DATA LISTING:
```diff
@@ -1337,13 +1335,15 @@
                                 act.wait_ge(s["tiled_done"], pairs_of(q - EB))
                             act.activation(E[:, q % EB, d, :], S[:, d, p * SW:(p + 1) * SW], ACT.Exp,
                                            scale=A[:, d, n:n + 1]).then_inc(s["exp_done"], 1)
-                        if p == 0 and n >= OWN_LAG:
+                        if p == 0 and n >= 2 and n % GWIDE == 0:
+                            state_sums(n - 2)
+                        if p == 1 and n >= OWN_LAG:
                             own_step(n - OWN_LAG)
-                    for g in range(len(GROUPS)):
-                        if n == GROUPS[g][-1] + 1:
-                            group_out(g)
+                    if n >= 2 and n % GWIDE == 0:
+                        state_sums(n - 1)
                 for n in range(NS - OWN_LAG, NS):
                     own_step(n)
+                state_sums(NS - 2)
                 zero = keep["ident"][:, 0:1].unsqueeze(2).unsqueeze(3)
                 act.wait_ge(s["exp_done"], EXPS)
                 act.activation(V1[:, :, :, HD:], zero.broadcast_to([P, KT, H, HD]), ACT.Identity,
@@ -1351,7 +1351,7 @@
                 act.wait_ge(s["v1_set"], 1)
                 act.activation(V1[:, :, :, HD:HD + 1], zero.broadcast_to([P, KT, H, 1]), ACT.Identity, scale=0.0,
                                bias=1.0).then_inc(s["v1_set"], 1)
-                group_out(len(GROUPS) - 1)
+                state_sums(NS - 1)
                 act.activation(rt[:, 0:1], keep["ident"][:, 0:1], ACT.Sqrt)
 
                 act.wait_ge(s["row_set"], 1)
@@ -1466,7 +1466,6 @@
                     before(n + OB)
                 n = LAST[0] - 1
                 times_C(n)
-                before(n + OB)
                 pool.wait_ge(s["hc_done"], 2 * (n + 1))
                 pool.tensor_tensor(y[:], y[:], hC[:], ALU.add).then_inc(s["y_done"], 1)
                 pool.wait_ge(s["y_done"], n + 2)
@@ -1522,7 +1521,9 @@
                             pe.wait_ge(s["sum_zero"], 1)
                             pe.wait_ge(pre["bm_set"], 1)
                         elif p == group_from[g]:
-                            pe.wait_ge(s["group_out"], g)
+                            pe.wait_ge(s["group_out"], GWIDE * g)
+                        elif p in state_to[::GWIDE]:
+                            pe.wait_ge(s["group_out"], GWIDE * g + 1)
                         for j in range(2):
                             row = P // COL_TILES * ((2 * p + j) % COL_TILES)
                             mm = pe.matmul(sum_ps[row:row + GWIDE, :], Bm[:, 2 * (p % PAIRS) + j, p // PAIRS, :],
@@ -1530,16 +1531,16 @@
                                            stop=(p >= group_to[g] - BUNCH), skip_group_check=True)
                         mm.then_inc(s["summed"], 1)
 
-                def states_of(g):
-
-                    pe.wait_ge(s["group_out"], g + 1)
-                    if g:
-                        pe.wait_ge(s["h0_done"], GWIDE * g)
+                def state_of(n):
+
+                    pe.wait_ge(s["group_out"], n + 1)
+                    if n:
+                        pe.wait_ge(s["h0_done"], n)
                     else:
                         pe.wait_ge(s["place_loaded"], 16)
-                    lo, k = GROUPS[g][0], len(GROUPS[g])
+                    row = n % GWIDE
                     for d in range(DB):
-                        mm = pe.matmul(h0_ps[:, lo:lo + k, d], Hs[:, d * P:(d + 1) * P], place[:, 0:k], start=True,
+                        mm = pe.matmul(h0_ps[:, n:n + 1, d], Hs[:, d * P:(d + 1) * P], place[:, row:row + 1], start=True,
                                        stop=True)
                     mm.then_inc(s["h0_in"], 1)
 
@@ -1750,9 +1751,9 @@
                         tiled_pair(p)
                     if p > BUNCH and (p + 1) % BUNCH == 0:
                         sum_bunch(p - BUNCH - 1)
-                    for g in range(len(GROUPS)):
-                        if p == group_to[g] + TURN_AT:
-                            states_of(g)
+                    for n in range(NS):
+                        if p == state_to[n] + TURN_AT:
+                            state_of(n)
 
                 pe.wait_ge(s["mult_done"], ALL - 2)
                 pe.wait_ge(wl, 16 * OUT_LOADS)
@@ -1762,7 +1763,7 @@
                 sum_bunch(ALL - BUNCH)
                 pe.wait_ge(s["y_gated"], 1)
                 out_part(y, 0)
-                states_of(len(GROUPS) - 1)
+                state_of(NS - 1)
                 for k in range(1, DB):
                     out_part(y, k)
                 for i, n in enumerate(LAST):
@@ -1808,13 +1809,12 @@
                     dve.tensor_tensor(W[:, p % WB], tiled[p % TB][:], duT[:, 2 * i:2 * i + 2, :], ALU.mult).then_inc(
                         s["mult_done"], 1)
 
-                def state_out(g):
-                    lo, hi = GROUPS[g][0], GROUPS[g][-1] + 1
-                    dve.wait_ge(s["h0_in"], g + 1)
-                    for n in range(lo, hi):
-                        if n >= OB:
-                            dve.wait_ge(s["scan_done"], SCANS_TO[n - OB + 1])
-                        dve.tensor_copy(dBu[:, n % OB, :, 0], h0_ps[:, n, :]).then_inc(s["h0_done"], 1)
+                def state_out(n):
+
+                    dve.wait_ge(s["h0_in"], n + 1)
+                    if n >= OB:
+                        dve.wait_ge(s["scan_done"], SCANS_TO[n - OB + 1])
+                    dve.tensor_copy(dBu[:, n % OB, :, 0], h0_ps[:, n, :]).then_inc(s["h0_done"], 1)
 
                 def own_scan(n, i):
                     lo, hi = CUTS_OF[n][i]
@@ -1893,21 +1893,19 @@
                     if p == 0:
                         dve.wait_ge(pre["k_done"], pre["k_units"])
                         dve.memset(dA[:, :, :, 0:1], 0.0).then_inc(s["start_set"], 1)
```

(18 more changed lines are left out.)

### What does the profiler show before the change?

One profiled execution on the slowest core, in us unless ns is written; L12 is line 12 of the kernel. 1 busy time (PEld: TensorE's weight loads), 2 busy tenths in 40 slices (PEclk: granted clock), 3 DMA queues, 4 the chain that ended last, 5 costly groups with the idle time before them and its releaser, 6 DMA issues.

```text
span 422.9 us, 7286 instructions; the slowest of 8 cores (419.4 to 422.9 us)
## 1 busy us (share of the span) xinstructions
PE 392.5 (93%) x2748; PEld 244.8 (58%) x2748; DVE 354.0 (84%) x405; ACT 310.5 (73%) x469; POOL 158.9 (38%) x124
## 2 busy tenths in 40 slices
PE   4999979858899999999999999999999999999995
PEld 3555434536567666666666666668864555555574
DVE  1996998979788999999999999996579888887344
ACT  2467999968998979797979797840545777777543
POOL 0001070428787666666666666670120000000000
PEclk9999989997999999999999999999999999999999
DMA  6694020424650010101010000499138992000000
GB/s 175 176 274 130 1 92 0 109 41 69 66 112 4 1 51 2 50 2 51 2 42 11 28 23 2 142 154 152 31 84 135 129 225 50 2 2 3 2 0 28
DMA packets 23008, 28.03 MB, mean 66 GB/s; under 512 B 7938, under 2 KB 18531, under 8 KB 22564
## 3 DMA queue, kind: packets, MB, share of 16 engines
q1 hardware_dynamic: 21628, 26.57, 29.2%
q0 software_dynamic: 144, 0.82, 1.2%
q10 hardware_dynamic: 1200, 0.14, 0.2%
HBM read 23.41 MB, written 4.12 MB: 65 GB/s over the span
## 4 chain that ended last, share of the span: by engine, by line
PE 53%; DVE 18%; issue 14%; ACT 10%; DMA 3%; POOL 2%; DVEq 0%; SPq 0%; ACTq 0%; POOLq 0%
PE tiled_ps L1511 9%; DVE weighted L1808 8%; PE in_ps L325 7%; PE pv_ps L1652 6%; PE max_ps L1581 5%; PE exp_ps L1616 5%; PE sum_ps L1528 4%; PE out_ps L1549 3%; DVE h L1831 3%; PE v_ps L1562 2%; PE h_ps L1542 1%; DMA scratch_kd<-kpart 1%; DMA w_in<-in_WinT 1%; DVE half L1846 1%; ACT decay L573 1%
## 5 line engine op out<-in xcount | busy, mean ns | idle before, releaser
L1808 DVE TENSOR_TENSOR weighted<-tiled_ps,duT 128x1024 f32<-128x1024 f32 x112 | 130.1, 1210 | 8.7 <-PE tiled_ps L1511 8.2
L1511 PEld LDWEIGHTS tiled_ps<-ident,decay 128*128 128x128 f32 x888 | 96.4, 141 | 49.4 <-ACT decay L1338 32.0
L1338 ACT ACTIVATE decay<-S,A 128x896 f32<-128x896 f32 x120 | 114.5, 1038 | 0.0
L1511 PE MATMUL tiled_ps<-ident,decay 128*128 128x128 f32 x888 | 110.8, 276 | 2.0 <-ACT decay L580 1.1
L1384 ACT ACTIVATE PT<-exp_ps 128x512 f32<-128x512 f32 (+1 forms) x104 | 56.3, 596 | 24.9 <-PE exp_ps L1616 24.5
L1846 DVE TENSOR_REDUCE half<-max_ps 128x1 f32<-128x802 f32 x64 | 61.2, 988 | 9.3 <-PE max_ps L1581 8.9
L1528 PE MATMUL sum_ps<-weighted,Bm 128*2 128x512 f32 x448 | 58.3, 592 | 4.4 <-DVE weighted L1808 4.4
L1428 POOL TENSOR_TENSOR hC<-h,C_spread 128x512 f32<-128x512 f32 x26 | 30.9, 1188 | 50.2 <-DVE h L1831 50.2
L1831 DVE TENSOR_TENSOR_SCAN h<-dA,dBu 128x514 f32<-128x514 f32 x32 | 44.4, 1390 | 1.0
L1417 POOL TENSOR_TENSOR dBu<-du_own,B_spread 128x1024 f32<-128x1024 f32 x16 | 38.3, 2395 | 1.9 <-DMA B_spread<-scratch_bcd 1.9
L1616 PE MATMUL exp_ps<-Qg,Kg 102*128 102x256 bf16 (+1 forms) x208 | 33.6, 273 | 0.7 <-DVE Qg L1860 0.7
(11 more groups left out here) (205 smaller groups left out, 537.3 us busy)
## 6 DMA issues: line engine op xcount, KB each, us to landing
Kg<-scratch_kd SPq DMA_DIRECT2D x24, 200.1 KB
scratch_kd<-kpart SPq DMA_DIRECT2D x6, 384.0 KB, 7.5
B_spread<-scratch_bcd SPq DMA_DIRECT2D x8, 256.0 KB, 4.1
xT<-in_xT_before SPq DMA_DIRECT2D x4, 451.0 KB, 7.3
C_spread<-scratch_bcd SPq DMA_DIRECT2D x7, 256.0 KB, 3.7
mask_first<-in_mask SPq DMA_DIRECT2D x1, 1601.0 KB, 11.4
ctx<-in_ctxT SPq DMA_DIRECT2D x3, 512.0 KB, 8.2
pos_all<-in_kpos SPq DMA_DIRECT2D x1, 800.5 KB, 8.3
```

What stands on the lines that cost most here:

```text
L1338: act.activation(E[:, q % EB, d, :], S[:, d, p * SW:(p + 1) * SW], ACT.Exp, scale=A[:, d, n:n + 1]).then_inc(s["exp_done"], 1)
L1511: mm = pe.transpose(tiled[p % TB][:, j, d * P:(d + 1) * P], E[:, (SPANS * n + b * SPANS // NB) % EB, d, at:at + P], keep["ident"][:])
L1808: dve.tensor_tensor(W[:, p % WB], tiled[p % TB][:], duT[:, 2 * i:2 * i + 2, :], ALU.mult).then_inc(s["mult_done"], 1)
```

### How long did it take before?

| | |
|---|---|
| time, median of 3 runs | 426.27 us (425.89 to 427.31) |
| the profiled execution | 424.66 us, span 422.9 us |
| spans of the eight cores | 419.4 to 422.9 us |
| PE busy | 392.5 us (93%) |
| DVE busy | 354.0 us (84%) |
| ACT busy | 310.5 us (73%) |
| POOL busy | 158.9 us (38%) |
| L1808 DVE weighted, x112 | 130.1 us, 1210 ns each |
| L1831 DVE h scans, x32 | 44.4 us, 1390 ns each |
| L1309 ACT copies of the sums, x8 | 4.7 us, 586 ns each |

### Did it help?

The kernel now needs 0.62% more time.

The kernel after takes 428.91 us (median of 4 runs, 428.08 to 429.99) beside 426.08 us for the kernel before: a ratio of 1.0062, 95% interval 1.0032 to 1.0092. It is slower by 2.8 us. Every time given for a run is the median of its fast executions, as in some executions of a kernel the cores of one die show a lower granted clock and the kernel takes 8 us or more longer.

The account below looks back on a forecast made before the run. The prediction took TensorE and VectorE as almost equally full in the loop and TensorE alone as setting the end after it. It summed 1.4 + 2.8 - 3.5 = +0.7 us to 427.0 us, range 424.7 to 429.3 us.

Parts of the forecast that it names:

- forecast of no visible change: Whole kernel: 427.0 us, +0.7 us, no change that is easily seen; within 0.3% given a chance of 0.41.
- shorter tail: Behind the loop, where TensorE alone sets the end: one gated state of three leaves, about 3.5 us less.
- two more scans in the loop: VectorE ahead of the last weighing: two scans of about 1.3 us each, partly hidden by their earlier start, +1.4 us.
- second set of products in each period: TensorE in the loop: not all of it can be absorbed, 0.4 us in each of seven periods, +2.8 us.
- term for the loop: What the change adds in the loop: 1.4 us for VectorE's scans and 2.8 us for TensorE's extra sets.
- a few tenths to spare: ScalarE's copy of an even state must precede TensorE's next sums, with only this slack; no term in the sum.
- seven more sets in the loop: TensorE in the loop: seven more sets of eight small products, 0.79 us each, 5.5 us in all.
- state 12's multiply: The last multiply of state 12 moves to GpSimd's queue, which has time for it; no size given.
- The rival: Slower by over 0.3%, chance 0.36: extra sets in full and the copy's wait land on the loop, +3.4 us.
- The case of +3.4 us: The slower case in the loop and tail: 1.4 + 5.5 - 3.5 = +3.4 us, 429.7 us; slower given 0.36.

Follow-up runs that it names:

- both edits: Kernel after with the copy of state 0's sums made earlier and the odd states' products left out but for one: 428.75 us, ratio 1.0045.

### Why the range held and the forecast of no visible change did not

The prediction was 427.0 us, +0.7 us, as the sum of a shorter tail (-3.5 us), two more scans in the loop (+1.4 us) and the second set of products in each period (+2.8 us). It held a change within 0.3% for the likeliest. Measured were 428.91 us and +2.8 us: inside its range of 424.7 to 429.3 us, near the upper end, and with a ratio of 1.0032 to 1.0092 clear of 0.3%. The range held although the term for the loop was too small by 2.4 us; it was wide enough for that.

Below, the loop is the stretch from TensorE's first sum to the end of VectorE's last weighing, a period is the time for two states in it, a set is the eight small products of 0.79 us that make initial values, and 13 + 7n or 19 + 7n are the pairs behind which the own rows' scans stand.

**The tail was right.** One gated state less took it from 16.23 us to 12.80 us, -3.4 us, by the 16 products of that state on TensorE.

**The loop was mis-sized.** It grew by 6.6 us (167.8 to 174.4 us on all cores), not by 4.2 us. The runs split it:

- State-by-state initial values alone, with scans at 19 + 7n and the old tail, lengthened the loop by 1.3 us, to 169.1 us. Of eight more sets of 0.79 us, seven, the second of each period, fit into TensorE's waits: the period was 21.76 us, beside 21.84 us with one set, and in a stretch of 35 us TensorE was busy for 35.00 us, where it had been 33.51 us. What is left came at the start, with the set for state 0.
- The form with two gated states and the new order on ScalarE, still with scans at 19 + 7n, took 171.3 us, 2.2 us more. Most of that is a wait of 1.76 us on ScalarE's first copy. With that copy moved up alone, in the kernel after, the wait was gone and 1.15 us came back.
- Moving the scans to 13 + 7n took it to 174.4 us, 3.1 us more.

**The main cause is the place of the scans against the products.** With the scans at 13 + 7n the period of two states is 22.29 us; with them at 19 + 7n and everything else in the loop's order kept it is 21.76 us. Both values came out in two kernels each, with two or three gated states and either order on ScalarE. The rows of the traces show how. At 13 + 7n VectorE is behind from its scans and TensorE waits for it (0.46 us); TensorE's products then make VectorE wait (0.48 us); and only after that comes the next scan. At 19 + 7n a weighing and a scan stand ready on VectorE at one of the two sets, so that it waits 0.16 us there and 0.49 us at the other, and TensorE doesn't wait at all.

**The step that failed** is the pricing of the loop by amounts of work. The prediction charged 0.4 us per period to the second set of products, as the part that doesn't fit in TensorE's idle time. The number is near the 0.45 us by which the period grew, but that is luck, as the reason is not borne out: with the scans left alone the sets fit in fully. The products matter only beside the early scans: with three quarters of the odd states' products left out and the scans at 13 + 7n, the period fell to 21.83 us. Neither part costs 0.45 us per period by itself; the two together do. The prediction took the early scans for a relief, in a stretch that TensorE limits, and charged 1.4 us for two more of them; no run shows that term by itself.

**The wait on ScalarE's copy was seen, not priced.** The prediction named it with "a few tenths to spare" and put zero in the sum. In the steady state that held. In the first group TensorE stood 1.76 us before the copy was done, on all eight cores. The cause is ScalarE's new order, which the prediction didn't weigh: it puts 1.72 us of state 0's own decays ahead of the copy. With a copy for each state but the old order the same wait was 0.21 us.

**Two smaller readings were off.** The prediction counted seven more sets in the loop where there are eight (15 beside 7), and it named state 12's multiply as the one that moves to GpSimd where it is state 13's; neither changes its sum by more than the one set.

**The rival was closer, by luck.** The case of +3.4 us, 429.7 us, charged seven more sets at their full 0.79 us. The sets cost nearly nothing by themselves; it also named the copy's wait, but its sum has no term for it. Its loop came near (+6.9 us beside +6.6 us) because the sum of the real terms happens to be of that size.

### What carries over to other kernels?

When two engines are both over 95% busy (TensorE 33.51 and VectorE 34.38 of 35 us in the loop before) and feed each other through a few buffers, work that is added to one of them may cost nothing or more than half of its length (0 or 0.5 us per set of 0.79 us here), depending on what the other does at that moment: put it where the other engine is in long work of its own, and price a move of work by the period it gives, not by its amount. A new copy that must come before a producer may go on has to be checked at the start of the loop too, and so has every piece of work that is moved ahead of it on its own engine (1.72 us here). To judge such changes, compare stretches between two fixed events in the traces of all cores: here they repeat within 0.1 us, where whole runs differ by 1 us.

TASK DIRECTIONS:
In the records, how many lines include the string "packets"? The answer is that number alone.

FINISHED TASK:
2